TASK PROMPT> Each line from the start of the entries through the line that contains "to three slots." should be output exactly, please.

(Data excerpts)
++++

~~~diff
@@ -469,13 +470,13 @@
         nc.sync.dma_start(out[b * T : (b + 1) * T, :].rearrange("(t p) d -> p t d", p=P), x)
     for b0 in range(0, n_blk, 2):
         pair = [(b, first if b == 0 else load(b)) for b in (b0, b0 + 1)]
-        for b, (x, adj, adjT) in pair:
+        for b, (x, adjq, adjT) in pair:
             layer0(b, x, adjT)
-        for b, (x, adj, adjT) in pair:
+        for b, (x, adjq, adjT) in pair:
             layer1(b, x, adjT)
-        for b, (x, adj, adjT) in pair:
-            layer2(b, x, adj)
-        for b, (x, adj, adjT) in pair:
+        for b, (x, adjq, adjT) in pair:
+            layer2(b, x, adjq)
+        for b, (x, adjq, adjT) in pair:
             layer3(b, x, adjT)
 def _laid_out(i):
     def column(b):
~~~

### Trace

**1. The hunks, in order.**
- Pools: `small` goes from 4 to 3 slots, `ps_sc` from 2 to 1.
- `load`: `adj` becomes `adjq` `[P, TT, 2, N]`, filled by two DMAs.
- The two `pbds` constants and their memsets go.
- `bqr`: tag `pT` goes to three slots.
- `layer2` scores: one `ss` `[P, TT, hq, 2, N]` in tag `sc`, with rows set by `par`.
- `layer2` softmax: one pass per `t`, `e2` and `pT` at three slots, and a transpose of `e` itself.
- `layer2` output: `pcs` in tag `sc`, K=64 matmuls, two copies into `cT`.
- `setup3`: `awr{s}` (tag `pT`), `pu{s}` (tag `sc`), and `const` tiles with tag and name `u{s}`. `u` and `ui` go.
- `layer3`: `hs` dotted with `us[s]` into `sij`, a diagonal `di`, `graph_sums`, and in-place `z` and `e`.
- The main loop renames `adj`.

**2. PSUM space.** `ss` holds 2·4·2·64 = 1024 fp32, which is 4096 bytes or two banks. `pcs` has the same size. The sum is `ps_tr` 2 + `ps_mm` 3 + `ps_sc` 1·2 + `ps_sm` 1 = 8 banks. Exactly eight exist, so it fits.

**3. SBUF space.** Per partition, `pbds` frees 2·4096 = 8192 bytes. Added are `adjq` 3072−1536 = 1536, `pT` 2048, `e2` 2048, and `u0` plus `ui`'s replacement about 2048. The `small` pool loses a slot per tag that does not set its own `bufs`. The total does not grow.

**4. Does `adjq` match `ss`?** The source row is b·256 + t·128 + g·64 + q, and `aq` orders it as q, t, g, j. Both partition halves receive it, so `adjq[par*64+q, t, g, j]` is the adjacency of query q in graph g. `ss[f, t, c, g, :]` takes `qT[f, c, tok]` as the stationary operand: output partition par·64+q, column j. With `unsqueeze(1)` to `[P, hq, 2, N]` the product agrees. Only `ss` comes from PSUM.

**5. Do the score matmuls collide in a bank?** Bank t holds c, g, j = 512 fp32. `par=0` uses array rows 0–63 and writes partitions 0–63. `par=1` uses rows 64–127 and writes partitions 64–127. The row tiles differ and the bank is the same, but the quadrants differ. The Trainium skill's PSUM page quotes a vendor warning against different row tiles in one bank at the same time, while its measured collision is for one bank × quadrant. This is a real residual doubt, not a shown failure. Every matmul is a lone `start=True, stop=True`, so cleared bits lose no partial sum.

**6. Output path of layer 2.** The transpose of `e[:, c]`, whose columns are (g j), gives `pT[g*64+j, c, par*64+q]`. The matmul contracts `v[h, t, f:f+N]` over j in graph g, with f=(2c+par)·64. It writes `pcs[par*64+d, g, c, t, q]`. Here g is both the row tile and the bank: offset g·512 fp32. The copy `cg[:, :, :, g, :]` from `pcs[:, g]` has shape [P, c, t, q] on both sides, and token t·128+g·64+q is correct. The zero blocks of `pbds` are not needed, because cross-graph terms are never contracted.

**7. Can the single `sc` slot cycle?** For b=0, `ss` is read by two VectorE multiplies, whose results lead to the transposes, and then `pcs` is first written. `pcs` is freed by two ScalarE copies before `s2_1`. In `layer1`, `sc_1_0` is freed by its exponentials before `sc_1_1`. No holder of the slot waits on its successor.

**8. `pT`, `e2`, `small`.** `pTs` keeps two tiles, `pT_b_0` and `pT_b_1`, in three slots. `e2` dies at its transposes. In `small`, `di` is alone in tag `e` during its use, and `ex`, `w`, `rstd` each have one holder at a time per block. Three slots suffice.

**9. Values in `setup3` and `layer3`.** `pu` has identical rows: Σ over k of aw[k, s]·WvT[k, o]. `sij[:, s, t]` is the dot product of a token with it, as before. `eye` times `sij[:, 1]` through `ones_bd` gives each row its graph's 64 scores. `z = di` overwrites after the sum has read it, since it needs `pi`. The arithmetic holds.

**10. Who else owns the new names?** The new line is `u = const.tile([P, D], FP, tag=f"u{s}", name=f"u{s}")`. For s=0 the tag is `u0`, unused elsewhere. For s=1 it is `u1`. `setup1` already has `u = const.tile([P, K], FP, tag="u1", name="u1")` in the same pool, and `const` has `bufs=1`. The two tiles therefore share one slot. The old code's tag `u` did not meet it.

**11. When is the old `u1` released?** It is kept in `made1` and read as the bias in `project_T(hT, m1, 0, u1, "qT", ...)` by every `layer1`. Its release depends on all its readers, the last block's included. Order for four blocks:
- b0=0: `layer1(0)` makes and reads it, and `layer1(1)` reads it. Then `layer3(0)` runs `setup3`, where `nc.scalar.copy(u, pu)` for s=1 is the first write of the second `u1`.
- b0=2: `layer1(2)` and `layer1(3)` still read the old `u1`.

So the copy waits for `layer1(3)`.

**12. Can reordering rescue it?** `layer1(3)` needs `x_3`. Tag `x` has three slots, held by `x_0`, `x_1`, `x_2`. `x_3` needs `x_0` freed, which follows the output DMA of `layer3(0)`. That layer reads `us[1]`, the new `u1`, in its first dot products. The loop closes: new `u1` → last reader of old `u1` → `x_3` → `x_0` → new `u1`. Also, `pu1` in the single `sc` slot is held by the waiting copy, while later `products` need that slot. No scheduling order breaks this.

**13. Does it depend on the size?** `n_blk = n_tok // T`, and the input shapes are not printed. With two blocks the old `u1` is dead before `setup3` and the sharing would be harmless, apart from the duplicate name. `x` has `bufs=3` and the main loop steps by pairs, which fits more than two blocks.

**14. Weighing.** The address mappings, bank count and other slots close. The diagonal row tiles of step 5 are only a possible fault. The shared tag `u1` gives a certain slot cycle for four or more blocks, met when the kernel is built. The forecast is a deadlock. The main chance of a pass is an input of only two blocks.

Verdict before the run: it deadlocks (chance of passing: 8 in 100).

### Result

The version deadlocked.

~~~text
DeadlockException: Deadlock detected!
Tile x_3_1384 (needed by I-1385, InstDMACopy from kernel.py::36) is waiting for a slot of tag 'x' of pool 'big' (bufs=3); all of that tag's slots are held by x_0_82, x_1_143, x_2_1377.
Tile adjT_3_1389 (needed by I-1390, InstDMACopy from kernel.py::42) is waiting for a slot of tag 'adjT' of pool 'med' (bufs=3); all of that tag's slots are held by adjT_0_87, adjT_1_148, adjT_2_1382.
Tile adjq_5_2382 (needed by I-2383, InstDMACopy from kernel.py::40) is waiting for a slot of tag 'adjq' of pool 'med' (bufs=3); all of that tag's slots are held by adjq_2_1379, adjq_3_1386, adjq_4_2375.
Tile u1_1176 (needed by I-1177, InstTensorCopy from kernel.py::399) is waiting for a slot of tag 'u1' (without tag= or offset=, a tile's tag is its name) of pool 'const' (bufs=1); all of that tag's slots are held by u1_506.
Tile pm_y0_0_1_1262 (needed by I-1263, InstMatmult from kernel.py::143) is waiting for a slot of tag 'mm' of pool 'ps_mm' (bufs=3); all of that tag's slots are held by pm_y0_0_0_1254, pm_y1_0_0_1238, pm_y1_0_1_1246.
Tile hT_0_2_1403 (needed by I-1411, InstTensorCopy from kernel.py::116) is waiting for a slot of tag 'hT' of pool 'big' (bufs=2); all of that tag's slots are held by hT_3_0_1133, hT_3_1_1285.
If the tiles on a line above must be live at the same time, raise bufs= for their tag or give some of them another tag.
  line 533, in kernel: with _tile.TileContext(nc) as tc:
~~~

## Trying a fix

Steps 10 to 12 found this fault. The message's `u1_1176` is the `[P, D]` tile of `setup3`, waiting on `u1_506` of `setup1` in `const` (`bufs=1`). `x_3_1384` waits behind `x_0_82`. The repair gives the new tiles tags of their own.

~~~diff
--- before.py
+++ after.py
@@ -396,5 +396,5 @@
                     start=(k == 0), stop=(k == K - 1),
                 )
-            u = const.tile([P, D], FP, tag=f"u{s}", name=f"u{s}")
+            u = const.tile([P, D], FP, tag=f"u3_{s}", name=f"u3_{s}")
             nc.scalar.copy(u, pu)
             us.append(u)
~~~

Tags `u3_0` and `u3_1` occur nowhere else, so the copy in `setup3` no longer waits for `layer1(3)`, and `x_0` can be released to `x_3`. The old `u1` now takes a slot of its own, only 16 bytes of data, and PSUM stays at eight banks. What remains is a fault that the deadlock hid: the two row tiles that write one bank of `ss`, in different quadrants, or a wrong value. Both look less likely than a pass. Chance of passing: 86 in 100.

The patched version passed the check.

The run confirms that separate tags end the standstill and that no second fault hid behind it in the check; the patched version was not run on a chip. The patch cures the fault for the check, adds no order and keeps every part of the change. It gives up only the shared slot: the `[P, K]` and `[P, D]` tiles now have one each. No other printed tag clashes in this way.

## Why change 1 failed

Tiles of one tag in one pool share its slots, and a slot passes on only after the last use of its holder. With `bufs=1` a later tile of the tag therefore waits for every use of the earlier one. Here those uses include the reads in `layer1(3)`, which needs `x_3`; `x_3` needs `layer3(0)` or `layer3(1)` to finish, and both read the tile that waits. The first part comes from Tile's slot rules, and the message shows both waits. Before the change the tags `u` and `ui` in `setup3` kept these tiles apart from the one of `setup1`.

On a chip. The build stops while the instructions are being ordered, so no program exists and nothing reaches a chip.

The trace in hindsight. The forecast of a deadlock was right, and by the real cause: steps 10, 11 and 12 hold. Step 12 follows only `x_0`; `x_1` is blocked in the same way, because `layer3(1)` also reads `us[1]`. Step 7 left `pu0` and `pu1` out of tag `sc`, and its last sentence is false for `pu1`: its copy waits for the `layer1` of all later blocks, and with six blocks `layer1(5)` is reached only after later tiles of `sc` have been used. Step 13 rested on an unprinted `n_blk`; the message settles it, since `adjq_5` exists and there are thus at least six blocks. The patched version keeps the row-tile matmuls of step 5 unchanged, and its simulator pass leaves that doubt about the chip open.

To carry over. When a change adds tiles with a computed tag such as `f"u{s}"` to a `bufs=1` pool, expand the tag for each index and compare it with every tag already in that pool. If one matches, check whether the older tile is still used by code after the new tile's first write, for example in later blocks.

++++

SOLUTION TO THIS TASK>
~~~diff
@@ -469,13 +470,13 @@
         nc.sync.dma_start(out[b * T : (b + 1) * T, :].rearrange("(t p) d -> p t d", p=P), x)
     for b0 in range(0, n_blk, 2):
         pair = [(b, first if b == 0 else load(b)) for b in (b0, b0 + 1)]
-        for b, (x, adj, adjT) in pair:
+        for b, (x, adjq, adjT) in pair:
             layer0(b, x, adjT)
-        for b, (x, adj, adjT) in pair:
+        for b, (x, adjq, adjT) in pair:
             layer1(b, x, adjT)
-        for b, (x, adj, adjT) in pair:
-            layer2(b, x, adj)
-        for b, (x, adj, adjT) in pair:
+        for b, (x, adjq, adjT) in pair:
+            layer2(b, x, adjq)
+        for b, (x, adjq, adjT) in pair:
             layer3(b, x, adjT)
 def _laid_out(i):
     def column(b):
~~~

### Trace

**1. The hunks, in order.**
- Pools: `small` goes from 4 to 3 slots, `ps_sc` from 2 to 1.
- `load`: `adj` becomes `adjq` `[P, TT, 2, N]`, filled by two DMAs.
- The two `pbds` constants and their memsets go.
- `bqr`: tag `pT` goes to three slots.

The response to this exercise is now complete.